Les messages d’avertissements affichés ci-dessus ne semblent pas être importants.
Les packages Debian/Ubuntu nécessaires pour lancer ces commandes sont xvfb (virtual framebuffer X server), netpbm (Graphics conversion tools) et bien entendu Firefox.

Dyomedea.com est enfin valide!

Après avoir passé des années à expliquer à mes clients qu’il fallait suivre les recommandations du W3C, je viens tout juste d’appliquer ces principes à mon propre site institutionnel : http://dyomedea.com/!

Pour ceux d’entre vous qui voudraient voir la différence, l’ancienne version appartient maintenant aux archives du Web…

Le nouveau site parait être très différent, mais sa structure est similaire et les URIs n’ont pas changé.

Ce nouveau site est bien entendu conforme à XHTML 1.1 et CSS 2.0, dénué de tables de présentation et, comme il se doit, basé sur XML.

En plus des grands classiques (GNU/Linux, Apache, …); les site est propulsé par une nouvelle version bêta de Orbeon PresentationServer.

Cette nouvelle version apporte plein de fonctionnalités sexies telle qu’un support de XForms basé sur les technologies Ajax (que je n’utilise pas ici) et un support de XHTML en standard (ce qui n’était pas le cas des versions précédentes qu’il fallait bricoler pour générer du XHTML valide).

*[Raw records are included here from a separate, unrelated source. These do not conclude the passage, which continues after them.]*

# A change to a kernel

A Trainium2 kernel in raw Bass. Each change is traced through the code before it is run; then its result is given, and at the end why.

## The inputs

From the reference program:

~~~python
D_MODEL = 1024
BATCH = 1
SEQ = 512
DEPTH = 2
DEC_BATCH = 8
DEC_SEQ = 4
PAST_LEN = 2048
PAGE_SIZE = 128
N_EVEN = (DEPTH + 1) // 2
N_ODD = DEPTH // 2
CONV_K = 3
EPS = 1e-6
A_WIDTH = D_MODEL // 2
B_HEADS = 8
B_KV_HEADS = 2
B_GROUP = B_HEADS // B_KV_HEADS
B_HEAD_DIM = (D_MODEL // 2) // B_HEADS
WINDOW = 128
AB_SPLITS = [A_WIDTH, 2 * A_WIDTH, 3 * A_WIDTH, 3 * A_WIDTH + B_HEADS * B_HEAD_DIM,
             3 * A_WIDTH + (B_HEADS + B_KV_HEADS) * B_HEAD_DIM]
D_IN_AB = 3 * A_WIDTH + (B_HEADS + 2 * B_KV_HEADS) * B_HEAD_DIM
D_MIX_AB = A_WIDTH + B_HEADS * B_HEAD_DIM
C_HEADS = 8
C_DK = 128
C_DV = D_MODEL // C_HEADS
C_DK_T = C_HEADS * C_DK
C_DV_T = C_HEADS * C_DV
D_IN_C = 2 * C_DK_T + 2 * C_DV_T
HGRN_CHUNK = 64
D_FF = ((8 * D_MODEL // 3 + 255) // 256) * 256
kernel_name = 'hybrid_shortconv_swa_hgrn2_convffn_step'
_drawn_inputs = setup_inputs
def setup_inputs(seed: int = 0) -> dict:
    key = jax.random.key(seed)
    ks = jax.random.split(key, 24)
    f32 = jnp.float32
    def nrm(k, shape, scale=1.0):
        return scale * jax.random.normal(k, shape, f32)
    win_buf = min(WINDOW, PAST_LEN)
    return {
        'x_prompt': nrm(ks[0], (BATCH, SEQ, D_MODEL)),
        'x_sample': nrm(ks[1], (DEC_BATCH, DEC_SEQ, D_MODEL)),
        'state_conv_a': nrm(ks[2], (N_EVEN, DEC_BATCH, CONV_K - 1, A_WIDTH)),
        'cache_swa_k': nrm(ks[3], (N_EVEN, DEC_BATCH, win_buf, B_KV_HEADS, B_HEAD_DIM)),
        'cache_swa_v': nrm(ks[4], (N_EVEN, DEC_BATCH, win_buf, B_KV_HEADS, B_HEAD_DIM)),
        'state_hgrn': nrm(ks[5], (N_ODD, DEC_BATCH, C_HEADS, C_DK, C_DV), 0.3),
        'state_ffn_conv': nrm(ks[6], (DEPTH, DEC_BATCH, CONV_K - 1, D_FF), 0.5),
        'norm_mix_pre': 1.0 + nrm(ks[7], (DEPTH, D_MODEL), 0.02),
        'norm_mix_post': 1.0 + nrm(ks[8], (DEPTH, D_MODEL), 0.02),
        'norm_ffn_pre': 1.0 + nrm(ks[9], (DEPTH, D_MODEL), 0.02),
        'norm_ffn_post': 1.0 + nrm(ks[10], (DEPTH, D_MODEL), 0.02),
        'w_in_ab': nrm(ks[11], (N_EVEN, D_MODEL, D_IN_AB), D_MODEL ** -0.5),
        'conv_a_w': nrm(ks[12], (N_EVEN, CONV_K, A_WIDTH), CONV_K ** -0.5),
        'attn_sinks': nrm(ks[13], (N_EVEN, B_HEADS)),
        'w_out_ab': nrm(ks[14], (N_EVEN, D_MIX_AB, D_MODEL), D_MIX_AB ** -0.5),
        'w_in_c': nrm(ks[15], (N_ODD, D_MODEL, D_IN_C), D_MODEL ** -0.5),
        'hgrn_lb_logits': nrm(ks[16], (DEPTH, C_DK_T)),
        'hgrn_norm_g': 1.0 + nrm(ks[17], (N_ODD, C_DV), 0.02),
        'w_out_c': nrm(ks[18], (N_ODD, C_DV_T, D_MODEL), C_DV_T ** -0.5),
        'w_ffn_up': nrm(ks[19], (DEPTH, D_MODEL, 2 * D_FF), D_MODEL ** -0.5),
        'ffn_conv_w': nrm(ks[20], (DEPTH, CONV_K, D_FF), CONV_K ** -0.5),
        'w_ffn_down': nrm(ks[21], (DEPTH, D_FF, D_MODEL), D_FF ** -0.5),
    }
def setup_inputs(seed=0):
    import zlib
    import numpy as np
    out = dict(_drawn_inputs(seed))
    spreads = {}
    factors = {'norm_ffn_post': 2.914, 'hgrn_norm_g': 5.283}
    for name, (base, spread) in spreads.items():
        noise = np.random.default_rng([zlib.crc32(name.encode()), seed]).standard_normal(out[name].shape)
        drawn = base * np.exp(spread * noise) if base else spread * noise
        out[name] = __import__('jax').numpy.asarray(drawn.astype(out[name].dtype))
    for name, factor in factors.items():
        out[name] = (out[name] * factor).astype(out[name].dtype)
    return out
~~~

J’utilise ce produit (un peu trop puissant pour les besoins de ce site) parce que je l’aime bien (c’est une bonne raison!) et également pour générer des pages dynamiques ce qui a quelques avantages y compris pour un site relativement statique comme celui-là :

J’envoie du XHTML (avec un type média « application/xhtml+xml ») uniquement aux navigateurs qui annoncent dans leur réponse qu’ils le supporte (sauf le validateur XHTML du W3C qui ne dit pas ce qu’il supporte; si vous pensez qu’il a tort, vous pouvez voter pour ce bug!) et du HTML aux autres (curieusement, Konqueror qui ne le devrait pas semble faire partie de cette liste).
Bien entendu, j’en profite pour faire de l’agrégation de flux RSS 1.0 (de XMLfr et de ce carnet Web) pour afficher mes derniers articles et l’agenda XMLfr.
Plus intéressant, j’ai développé deux nouveaux générateurs OPS qui vont récupérer dans ma boîte à lettres les derniers messages que j’ai envoyé sur des listes publiques.
Ces générateurs utilisent mon API de binding XML/Java pour lire leurs configurations.
Et bien entendu, une plateforme XML/XSLT facilite grandement la gestion de l’internationalisation (le site est en français et en anglais) et permet d’ajouter des gadgets tels qu’un plan du site.

Tout cela a été bien intéressant à réaliser, j’aurais dû le faire avant!

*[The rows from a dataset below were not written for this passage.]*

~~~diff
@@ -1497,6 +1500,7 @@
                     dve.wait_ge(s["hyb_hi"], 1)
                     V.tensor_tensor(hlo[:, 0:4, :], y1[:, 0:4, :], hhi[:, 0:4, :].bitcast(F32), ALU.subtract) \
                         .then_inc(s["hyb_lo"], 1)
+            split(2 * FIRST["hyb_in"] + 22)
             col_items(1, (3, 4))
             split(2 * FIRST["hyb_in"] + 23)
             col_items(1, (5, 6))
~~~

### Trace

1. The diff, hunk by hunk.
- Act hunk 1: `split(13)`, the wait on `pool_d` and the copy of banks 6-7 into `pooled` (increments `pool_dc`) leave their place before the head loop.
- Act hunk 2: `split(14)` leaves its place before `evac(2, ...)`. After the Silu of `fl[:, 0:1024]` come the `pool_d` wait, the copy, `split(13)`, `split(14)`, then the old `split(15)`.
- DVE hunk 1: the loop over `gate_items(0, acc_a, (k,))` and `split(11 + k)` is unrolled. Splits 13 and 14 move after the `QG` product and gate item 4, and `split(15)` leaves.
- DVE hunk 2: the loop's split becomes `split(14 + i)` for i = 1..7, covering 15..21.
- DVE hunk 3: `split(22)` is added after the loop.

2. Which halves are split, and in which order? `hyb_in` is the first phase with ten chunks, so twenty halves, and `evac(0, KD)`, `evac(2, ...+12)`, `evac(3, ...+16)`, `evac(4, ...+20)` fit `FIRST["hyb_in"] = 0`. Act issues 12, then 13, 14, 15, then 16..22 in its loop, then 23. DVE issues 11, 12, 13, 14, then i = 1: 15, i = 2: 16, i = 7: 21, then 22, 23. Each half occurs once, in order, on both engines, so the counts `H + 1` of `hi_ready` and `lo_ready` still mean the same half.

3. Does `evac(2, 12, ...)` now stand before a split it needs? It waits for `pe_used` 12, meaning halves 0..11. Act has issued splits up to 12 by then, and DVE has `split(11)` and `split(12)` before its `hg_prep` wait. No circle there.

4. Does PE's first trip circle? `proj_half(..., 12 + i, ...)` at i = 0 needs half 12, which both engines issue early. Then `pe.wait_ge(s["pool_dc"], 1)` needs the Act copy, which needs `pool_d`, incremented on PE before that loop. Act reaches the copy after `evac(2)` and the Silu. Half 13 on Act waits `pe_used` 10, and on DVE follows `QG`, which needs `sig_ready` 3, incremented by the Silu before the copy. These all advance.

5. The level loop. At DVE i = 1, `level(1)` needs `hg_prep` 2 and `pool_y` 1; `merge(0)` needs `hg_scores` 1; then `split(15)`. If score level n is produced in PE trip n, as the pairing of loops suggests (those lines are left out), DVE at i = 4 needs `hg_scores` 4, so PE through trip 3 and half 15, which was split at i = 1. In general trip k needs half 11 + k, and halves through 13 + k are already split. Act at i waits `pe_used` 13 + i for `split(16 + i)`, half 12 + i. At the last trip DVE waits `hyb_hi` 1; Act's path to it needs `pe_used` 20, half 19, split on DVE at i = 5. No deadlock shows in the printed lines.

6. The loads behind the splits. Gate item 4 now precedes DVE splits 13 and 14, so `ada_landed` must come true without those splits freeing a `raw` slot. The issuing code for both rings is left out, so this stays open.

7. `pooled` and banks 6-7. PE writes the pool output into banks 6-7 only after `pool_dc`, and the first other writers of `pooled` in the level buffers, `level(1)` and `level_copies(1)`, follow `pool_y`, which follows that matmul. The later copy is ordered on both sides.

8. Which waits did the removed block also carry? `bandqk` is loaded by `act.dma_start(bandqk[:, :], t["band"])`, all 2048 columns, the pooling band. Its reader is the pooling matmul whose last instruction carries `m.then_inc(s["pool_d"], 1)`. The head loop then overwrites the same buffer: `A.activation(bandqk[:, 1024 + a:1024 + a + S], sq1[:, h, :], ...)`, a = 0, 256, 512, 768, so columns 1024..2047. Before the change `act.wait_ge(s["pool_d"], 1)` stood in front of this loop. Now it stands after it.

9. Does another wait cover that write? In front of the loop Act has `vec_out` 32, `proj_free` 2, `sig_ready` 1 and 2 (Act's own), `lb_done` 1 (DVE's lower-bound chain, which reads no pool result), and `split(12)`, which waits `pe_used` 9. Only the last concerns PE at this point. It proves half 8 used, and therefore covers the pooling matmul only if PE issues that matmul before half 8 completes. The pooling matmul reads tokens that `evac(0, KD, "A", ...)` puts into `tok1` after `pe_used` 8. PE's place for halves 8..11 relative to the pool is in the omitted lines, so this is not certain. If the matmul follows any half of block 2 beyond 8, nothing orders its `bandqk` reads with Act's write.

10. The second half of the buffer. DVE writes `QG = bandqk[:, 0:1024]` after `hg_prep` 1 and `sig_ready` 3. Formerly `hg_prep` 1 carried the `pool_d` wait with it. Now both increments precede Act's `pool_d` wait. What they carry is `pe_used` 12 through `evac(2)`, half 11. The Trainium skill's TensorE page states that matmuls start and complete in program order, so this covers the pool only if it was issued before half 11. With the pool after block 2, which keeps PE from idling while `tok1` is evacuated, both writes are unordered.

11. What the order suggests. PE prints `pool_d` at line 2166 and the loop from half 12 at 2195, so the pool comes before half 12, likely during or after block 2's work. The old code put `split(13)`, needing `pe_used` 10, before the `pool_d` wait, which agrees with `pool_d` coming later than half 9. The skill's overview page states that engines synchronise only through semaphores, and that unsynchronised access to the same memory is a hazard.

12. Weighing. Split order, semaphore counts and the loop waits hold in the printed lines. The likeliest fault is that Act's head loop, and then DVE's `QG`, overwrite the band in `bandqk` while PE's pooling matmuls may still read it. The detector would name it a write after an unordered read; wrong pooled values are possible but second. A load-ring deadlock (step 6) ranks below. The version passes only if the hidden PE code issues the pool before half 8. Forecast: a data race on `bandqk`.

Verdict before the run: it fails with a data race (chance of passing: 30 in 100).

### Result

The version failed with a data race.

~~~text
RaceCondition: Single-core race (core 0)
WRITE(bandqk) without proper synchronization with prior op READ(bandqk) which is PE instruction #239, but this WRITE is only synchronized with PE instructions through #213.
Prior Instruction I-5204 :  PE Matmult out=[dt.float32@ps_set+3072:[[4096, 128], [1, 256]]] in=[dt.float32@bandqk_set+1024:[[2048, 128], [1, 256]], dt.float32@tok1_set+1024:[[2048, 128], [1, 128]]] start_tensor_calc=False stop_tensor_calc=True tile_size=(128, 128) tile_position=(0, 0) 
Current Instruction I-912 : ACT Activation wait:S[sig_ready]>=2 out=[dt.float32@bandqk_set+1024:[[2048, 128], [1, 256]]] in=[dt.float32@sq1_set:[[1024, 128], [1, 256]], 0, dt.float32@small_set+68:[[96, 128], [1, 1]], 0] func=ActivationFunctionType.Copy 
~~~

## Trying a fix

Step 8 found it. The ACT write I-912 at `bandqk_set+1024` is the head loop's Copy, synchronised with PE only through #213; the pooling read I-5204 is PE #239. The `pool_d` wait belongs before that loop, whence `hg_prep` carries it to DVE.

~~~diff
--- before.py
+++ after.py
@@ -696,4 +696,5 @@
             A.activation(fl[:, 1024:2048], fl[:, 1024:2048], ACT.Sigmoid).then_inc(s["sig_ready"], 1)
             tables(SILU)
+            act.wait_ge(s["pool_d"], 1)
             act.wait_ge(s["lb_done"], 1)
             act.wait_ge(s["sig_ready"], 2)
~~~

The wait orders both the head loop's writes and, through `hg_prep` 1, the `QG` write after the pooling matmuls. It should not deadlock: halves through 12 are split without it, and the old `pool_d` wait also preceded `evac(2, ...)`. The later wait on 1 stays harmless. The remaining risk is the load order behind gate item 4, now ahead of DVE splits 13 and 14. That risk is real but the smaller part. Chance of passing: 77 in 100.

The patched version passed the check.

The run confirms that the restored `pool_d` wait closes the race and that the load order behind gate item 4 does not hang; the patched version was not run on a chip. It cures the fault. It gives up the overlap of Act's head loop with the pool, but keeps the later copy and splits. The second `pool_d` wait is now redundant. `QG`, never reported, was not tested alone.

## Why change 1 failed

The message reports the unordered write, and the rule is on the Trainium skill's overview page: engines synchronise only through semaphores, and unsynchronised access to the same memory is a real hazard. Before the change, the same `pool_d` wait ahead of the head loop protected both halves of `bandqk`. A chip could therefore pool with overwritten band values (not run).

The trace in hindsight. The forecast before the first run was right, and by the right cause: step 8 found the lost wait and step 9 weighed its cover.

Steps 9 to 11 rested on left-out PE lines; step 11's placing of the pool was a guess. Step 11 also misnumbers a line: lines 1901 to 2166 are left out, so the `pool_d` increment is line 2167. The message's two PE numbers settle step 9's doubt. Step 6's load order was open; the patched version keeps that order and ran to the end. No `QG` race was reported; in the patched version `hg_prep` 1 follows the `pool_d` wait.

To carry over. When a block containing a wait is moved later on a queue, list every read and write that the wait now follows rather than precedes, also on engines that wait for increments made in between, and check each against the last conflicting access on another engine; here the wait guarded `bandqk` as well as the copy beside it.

Il ne me reste plus qu’à faire la même chose avec XMLfr…

Dyomedea.com is valid, at last!

There is a French dictum that says that cobblers are the worst shod (curiously, the English equivalent, « shoemaker’s children are the worst shod » bring children into the picture).

After having spent years teaching to my customers that they should follow the W3C recommendations, I have just finished to apply that to my own corporate site, http://dyomedea.com/english/!

For those of you who would like to see the difference, the old one now belongs to web.archive.org…

The new site is looking very different, but the structure has been kept similar and the old URIs haven’t changed.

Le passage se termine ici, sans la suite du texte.